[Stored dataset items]
▽
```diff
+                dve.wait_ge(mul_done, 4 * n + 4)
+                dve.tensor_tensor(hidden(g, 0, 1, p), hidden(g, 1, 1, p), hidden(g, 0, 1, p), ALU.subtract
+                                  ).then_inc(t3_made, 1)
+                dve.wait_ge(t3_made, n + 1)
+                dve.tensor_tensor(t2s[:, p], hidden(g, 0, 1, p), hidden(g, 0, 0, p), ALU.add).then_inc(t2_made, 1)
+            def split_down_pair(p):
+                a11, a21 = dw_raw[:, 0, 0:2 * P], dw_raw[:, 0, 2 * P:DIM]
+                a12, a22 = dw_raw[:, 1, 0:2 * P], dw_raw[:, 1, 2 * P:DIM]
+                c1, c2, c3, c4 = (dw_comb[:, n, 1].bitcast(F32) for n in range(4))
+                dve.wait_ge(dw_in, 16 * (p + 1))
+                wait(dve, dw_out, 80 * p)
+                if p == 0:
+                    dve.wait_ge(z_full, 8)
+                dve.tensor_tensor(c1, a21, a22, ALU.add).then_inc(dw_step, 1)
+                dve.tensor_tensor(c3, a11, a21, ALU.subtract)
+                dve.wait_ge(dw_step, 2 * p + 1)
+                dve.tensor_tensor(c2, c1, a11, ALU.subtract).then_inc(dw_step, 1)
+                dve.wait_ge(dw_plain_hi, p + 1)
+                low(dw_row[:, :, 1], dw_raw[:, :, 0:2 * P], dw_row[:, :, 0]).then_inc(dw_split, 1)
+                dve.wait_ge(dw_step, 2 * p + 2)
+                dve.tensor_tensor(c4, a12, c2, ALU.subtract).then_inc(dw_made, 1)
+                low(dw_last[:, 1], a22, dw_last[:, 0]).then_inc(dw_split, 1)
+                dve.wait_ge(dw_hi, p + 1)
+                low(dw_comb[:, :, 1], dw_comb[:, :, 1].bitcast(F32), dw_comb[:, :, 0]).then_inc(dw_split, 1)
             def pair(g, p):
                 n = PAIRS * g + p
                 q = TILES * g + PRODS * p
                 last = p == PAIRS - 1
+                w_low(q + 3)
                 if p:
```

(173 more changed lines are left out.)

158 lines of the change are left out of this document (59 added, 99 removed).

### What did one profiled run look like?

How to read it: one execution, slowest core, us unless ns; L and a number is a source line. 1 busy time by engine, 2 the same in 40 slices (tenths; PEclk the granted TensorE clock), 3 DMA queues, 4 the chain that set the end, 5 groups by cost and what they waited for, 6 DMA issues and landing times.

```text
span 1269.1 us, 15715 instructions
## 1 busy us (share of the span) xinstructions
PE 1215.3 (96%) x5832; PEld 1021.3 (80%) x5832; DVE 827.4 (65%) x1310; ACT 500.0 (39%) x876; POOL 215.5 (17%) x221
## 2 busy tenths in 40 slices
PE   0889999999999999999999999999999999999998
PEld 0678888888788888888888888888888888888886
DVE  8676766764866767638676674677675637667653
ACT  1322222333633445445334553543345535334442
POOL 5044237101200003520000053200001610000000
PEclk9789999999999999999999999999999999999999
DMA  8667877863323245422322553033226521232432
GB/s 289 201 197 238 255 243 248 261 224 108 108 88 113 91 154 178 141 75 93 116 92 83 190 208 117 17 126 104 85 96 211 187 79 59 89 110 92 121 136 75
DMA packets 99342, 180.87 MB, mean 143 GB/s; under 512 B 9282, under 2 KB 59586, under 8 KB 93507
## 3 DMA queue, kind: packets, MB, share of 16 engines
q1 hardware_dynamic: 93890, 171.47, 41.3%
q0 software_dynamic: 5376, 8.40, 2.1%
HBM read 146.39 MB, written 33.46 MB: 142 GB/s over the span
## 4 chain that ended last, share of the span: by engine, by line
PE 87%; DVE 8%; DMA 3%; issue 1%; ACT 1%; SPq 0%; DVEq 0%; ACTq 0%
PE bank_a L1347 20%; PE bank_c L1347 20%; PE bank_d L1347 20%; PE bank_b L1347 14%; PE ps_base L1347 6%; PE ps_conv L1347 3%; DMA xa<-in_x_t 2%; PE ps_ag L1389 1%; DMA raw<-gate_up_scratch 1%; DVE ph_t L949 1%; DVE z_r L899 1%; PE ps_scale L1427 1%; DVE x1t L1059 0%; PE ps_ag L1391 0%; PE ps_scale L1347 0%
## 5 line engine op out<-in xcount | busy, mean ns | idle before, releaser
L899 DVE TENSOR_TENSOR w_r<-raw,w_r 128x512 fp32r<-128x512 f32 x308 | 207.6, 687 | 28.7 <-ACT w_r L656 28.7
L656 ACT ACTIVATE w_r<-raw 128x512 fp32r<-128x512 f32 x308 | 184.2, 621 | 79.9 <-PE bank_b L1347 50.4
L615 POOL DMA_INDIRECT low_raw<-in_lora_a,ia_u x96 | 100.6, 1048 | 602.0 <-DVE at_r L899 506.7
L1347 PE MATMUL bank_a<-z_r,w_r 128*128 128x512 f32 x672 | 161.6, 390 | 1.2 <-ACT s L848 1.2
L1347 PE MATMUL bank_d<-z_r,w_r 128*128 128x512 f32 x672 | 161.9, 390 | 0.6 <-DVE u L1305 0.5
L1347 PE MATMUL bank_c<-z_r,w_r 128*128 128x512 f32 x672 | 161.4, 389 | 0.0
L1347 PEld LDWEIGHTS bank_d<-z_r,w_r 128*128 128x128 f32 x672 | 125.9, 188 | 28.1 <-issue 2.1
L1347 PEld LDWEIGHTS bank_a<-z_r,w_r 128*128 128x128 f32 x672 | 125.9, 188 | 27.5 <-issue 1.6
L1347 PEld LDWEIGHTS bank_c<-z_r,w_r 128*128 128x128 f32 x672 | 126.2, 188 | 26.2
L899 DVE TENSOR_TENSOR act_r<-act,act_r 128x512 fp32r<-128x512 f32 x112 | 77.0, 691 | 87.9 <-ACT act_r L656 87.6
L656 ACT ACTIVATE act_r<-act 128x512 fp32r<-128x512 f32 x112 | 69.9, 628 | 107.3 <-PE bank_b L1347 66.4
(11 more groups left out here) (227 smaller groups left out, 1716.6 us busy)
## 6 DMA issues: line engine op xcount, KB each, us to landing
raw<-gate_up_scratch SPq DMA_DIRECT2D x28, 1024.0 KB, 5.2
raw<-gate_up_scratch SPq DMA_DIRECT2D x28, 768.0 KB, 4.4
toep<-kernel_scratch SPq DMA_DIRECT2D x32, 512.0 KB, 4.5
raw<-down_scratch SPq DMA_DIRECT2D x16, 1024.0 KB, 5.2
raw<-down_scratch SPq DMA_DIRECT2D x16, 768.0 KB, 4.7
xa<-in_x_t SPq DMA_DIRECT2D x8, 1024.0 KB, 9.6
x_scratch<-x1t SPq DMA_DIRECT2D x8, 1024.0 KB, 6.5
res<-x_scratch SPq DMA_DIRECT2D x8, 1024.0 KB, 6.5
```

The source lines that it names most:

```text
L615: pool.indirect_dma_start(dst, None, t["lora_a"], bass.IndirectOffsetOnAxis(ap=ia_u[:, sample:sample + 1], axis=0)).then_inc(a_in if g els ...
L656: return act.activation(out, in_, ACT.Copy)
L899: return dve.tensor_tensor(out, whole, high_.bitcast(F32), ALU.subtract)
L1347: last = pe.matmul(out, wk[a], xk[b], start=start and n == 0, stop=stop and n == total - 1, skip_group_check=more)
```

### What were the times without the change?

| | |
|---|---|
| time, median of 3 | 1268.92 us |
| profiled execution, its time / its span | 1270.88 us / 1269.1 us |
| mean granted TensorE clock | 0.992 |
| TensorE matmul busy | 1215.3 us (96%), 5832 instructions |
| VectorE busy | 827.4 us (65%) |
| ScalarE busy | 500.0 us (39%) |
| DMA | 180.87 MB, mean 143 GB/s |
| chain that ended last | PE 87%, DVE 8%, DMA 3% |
△
**Your assignment**: In the records above, locate the lines holding the word "LDWEIGHTS". Copy each of them.

**Result for this task**:
L1347 PEld LDWEIGHTS bank_d<-z_r,w_r 128*128 128x128 f32 x672 | 125.9, 188 | 28.1 <-issue 2.1
L1347 PEld LDWEIGHTS bank_a<-z_r,w_r 128*128 128x128 f32 x672 | 125.9, 188 | 27.5 <-issue 1.6
L1347 PEld LDWEIGHTS bank_c<-z_r,w_r 128*128 128x128 f32 x672 | 126.2, 188 | 26.2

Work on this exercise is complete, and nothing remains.